(Data excerpts)
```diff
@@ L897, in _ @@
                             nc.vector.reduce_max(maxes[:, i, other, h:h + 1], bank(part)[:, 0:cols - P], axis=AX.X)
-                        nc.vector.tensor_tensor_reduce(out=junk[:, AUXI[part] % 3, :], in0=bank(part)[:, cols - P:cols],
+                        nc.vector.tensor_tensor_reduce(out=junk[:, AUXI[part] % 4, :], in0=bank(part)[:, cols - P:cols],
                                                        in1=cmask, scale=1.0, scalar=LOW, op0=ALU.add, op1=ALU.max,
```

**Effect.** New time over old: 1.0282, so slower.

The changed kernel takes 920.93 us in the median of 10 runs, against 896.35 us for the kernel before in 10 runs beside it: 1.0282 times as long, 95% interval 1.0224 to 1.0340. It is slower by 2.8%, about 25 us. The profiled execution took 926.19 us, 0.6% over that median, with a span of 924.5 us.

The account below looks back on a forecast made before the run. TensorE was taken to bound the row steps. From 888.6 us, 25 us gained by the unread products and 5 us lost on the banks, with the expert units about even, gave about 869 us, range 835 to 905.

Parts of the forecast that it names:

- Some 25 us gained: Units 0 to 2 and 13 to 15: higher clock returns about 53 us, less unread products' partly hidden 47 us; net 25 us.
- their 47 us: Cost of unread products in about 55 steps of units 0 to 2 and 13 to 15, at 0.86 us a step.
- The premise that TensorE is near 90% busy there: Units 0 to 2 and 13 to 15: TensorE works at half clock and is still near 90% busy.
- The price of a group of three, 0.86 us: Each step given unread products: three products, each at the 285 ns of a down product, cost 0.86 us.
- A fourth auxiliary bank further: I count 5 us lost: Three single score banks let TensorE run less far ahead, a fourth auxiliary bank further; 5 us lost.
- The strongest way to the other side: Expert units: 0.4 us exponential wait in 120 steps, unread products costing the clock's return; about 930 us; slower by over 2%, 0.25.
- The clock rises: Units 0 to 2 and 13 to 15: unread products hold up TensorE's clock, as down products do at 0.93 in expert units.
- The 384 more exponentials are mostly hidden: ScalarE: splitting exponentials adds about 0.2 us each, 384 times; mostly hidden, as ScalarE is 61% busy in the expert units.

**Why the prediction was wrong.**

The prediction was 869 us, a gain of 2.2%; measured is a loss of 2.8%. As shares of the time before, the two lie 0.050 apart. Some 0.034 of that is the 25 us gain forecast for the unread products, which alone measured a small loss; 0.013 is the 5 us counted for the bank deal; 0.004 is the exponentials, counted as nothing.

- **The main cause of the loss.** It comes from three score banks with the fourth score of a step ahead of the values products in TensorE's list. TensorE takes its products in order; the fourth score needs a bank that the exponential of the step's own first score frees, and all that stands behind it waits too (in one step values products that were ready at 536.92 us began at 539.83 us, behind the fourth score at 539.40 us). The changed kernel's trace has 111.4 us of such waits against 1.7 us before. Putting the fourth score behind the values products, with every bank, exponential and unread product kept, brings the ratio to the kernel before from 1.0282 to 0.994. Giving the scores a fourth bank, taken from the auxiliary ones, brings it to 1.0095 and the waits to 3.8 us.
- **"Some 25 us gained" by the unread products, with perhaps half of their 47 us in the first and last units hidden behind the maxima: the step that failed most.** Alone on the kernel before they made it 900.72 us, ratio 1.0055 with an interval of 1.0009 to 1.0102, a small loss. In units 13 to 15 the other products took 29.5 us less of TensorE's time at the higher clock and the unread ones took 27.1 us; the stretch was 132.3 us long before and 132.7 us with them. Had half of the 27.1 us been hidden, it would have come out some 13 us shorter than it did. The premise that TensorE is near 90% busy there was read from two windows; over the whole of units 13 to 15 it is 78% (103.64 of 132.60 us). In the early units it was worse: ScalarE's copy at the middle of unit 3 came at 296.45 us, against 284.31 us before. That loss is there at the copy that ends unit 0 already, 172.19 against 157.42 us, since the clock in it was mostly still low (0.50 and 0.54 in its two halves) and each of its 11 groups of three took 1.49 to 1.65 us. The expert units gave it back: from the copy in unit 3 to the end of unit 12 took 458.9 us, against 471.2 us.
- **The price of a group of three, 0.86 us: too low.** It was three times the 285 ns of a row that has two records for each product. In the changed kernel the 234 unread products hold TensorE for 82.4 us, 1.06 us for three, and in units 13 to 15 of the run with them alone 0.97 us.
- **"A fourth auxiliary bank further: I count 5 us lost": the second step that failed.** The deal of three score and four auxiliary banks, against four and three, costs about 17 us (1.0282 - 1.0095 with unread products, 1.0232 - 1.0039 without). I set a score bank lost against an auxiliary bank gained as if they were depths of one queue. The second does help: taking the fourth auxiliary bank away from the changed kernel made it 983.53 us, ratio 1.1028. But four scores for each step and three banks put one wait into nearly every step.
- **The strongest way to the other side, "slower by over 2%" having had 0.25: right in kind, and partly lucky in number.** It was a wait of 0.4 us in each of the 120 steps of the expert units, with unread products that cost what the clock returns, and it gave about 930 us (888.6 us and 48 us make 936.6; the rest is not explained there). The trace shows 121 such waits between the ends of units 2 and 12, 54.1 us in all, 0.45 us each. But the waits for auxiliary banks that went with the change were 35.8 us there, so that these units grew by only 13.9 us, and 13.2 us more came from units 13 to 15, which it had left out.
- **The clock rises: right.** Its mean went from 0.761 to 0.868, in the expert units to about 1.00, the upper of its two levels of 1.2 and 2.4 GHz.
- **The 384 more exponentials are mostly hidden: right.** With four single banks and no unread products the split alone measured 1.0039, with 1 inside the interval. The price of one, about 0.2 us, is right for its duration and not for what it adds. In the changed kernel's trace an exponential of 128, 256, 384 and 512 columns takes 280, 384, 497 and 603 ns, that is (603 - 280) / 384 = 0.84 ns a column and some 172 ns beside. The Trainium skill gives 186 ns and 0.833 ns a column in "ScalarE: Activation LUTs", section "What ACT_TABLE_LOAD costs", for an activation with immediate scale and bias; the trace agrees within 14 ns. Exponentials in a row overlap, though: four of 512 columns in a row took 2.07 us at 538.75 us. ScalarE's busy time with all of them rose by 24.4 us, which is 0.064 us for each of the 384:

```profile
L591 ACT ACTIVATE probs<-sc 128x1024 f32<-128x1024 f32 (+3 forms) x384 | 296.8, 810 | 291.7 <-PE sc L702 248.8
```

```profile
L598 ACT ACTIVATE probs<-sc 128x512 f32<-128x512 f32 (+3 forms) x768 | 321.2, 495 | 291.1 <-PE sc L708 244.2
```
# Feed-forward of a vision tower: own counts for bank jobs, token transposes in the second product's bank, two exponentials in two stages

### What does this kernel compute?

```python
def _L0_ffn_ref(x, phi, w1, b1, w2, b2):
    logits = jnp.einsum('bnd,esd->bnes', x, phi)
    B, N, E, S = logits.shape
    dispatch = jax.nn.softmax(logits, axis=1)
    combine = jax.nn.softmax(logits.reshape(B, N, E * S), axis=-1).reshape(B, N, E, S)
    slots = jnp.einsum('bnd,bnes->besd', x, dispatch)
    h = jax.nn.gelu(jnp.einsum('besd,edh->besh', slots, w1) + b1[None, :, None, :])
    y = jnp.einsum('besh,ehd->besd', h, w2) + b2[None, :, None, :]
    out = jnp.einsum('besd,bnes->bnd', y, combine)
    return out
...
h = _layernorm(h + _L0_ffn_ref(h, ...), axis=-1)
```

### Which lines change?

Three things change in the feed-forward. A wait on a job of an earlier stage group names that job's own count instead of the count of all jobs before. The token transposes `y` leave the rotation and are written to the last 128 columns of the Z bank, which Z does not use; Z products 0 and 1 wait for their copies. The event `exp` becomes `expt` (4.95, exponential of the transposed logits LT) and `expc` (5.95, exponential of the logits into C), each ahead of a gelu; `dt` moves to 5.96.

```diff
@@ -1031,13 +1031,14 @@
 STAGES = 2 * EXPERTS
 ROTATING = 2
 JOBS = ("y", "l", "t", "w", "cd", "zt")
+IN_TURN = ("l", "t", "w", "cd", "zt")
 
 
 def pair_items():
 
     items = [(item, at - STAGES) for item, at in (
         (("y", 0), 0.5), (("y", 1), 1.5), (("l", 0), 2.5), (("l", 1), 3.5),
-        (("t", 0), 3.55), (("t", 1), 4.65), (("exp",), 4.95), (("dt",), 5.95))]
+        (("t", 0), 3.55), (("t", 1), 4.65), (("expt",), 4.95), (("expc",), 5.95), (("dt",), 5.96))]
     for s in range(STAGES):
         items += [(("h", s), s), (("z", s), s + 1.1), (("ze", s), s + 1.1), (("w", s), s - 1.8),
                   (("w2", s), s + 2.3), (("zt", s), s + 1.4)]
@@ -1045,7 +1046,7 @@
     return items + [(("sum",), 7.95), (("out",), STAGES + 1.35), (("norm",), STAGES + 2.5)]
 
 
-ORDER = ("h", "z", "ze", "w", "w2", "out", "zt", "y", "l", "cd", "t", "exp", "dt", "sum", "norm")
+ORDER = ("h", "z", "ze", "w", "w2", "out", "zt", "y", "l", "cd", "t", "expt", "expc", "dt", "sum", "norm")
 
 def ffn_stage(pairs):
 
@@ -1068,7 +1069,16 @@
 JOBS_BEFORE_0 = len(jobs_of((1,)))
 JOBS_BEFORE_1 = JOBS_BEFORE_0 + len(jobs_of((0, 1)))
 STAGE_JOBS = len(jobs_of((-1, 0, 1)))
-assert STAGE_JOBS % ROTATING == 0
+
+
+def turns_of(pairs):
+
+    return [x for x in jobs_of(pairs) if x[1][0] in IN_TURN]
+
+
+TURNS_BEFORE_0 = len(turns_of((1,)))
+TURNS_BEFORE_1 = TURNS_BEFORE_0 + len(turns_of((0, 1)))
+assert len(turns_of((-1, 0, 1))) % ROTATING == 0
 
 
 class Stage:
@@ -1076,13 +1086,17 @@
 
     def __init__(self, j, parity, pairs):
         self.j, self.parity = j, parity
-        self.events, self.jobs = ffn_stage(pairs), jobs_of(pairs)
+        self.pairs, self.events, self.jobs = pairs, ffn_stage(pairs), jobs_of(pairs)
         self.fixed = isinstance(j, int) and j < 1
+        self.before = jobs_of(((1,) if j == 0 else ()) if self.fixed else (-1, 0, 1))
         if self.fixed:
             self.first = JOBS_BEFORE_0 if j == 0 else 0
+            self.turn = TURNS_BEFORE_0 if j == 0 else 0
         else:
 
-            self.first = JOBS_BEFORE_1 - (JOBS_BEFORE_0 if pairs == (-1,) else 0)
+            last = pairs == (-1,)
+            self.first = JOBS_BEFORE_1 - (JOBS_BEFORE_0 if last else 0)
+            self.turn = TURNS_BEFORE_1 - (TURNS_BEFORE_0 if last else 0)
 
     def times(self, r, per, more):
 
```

• [Task item]:
In these entries, some lines may contain the string "hold". Give the number of such lines and nothing more.

• [Response]:
2